A Parent’s Hopes and Dreams
As new parents, you romanticize and fawn over those “first moments” – the first hold, the first kiss, the first words to their first steps. Parents Kurt and Ellen had spent nine months dreaming about Camper Hannah’s “Book of Firsts,” but little did they know their beautiful baby girl had a few other firsts to add.
Hannah was born with cerebral palsy and a right arm brachial plexus injury. Cerebral palsy (CP) is a group of disorders that affect coordination and muscle movement, and presents problems with tremors, sensation, vision, hearing, swallowing, gross motor movement, and speaking. After years of ongoing, weekly physical and occupational therapy sessions, a confident 8-year old Hannah announced one day that she “was going to walk forever!”, shares Kurt.

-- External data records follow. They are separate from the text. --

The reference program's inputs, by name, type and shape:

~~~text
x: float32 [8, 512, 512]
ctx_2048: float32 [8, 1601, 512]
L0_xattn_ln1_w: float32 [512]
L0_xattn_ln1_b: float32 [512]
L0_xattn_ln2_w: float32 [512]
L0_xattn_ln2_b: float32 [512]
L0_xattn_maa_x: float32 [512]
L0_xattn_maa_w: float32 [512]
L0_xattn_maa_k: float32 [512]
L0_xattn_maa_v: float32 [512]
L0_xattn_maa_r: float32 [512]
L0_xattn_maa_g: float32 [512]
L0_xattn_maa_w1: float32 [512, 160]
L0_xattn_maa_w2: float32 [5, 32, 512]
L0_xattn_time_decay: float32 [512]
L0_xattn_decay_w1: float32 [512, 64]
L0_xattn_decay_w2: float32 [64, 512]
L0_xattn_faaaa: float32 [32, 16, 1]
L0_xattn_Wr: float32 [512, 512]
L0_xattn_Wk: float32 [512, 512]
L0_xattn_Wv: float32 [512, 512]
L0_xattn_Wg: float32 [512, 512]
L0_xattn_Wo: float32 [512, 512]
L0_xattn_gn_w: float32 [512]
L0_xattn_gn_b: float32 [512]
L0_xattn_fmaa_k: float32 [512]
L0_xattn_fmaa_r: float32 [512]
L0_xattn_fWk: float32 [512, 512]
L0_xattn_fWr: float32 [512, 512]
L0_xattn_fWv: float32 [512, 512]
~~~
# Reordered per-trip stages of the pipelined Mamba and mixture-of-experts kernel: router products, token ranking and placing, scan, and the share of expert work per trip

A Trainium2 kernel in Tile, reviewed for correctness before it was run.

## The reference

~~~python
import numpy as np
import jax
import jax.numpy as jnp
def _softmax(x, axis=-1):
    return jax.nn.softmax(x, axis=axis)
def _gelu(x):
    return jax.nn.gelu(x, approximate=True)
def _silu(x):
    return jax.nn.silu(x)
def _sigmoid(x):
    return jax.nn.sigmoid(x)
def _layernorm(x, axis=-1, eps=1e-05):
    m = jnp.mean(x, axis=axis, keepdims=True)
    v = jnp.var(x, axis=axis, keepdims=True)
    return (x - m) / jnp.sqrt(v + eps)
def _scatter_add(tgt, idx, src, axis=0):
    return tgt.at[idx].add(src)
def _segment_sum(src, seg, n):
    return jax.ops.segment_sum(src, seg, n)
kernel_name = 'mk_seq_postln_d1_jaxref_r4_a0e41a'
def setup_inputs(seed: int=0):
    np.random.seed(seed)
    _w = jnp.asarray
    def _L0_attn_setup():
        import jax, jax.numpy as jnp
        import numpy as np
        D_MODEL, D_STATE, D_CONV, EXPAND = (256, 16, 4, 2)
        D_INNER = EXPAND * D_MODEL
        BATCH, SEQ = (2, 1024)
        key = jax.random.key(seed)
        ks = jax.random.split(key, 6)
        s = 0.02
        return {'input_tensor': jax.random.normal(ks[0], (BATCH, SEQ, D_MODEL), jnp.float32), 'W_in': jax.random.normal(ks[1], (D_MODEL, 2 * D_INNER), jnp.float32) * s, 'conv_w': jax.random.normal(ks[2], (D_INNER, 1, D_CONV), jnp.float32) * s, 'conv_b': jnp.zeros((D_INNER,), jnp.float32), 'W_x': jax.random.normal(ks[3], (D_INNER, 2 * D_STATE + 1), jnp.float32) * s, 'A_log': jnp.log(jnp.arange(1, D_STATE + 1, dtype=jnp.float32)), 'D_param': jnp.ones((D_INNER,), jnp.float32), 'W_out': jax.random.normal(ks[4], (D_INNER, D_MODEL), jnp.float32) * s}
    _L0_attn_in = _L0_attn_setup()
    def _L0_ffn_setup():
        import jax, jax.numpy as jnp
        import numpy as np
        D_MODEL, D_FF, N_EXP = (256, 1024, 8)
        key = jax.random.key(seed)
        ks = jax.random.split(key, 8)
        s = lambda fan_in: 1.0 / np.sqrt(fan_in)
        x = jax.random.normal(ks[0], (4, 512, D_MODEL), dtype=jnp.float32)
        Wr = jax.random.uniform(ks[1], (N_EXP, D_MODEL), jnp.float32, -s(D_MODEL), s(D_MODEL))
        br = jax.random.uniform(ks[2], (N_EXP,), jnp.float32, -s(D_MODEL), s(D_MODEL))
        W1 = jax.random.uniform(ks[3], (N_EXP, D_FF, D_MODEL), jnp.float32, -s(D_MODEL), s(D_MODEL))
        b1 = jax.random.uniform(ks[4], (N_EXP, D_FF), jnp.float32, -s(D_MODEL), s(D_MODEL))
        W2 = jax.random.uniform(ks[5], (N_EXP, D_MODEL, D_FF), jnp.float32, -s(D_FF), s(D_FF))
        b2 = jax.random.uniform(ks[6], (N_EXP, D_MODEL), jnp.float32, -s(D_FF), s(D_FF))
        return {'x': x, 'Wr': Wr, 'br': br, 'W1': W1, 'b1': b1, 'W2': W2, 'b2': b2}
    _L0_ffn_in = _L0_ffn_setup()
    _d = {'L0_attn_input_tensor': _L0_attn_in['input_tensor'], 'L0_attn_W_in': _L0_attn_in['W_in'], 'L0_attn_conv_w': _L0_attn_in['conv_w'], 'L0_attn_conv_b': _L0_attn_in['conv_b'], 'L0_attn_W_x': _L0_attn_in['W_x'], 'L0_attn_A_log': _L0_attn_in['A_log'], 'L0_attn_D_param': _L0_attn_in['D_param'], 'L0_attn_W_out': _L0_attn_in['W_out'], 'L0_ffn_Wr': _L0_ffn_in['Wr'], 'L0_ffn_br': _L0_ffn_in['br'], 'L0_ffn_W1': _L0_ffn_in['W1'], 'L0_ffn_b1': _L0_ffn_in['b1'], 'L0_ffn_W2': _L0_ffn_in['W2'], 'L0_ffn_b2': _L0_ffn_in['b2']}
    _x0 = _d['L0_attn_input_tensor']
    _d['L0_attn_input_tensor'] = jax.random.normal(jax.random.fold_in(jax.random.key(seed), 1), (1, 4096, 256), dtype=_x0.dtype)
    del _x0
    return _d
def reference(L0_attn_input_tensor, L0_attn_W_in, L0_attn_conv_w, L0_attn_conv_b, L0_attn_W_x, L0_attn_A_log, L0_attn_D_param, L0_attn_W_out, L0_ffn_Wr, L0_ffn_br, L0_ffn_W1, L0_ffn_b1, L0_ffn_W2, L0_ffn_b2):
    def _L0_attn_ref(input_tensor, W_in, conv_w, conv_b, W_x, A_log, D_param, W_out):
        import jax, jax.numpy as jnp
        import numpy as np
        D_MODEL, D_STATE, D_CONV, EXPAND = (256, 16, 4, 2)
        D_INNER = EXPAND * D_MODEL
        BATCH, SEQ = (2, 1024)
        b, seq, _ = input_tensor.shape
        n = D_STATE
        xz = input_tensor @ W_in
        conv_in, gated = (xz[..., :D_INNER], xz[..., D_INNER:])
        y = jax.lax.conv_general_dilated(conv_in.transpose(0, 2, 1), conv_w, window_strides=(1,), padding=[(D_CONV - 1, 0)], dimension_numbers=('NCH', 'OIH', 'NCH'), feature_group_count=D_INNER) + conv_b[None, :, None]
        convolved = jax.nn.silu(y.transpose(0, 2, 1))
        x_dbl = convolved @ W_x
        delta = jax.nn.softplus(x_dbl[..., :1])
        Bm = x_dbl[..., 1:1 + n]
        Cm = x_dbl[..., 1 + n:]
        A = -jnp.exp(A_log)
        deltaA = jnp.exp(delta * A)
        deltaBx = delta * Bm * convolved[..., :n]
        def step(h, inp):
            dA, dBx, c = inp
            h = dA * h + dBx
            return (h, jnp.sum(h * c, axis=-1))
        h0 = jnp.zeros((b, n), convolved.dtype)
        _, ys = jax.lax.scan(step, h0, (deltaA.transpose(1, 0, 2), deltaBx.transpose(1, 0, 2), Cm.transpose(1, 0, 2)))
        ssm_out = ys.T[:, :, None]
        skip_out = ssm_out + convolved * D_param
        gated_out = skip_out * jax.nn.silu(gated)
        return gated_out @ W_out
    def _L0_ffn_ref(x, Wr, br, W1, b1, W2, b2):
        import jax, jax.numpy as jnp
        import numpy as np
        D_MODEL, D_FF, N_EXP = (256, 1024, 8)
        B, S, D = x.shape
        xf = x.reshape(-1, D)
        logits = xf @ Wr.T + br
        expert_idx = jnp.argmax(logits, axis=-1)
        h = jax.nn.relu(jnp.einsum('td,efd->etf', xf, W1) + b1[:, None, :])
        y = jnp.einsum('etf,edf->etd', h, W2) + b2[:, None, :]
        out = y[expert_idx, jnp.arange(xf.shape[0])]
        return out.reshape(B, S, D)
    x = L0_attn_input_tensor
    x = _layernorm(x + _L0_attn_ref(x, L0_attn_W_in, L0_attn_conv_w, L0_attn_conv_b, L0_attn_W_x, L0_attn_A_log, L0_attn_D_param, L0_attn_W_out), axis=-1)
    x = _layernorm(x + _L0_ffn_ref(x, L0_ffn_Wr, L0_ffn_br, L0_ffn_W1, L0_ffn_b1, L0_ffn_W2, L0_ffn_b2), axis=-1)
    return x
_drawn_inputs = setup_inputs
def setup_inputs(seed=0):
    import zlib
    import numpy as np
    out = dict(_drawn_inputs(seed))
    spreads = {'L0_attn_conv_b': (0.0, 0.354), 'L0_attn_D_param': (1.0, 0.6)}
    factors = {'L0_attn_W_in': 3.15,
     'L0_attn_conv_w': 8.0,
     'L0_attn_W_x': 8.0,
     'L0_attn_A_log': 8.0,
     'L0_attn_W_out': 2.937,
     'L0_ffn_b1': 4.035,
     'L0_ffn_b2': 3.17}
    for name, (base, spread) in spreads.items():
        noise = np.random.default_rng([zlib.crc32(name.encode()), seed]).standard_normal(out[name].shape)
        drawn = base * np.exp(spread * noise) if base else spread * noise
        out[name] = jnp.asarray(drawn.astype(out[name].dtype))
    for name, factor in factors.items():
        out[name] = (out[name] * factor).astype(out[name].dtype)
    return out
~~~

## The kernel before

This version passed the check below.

Her parents recall when, in 4th grade, Hannah had a tendon lengthening and foot reconstructive surgery. The complex procedure was to help with walking, and guess what? It worked! Hannah has not stopped walking, and she continues to motivate and inspire herself. She now conquers fun runs, half marathons, family outings, and exciting camp adventures.
A Camp for You
It was during one of her visits to Seattle Children’s Hospital that her family learned about Stanley Stamm Camp, Hannah’s first introduction to a camp designed for her. “When we picked her up from Stamm Camp, we were told that kids who go to Stamm Camp also qualify for Camp Korey,” recalls Kurt.
As a 2nd grader, Hannah confidently announced to her family one night that she was going to walk forever. “We all thought she’d get tired and turn around at the gate, but lo and behold she walked 1.5 miles in the dark that night!” Needing a safer place to walk, the family found the Centennial Trail, and mile by mile, Hannah hiked the entire 30-mile trail when she was in 2nd and 3rd grade. “She is full of determination!” shares Kurt. Adding to their book of firsts, when Hannah’s family first drove up to visit Camp Korey for the Fall Festival, they stopped just down the road at Nakashima Barn – the end of the Centennial Trail. Every time Hannah comes to Camp, she passes this landmark of her own joy and accomplishment.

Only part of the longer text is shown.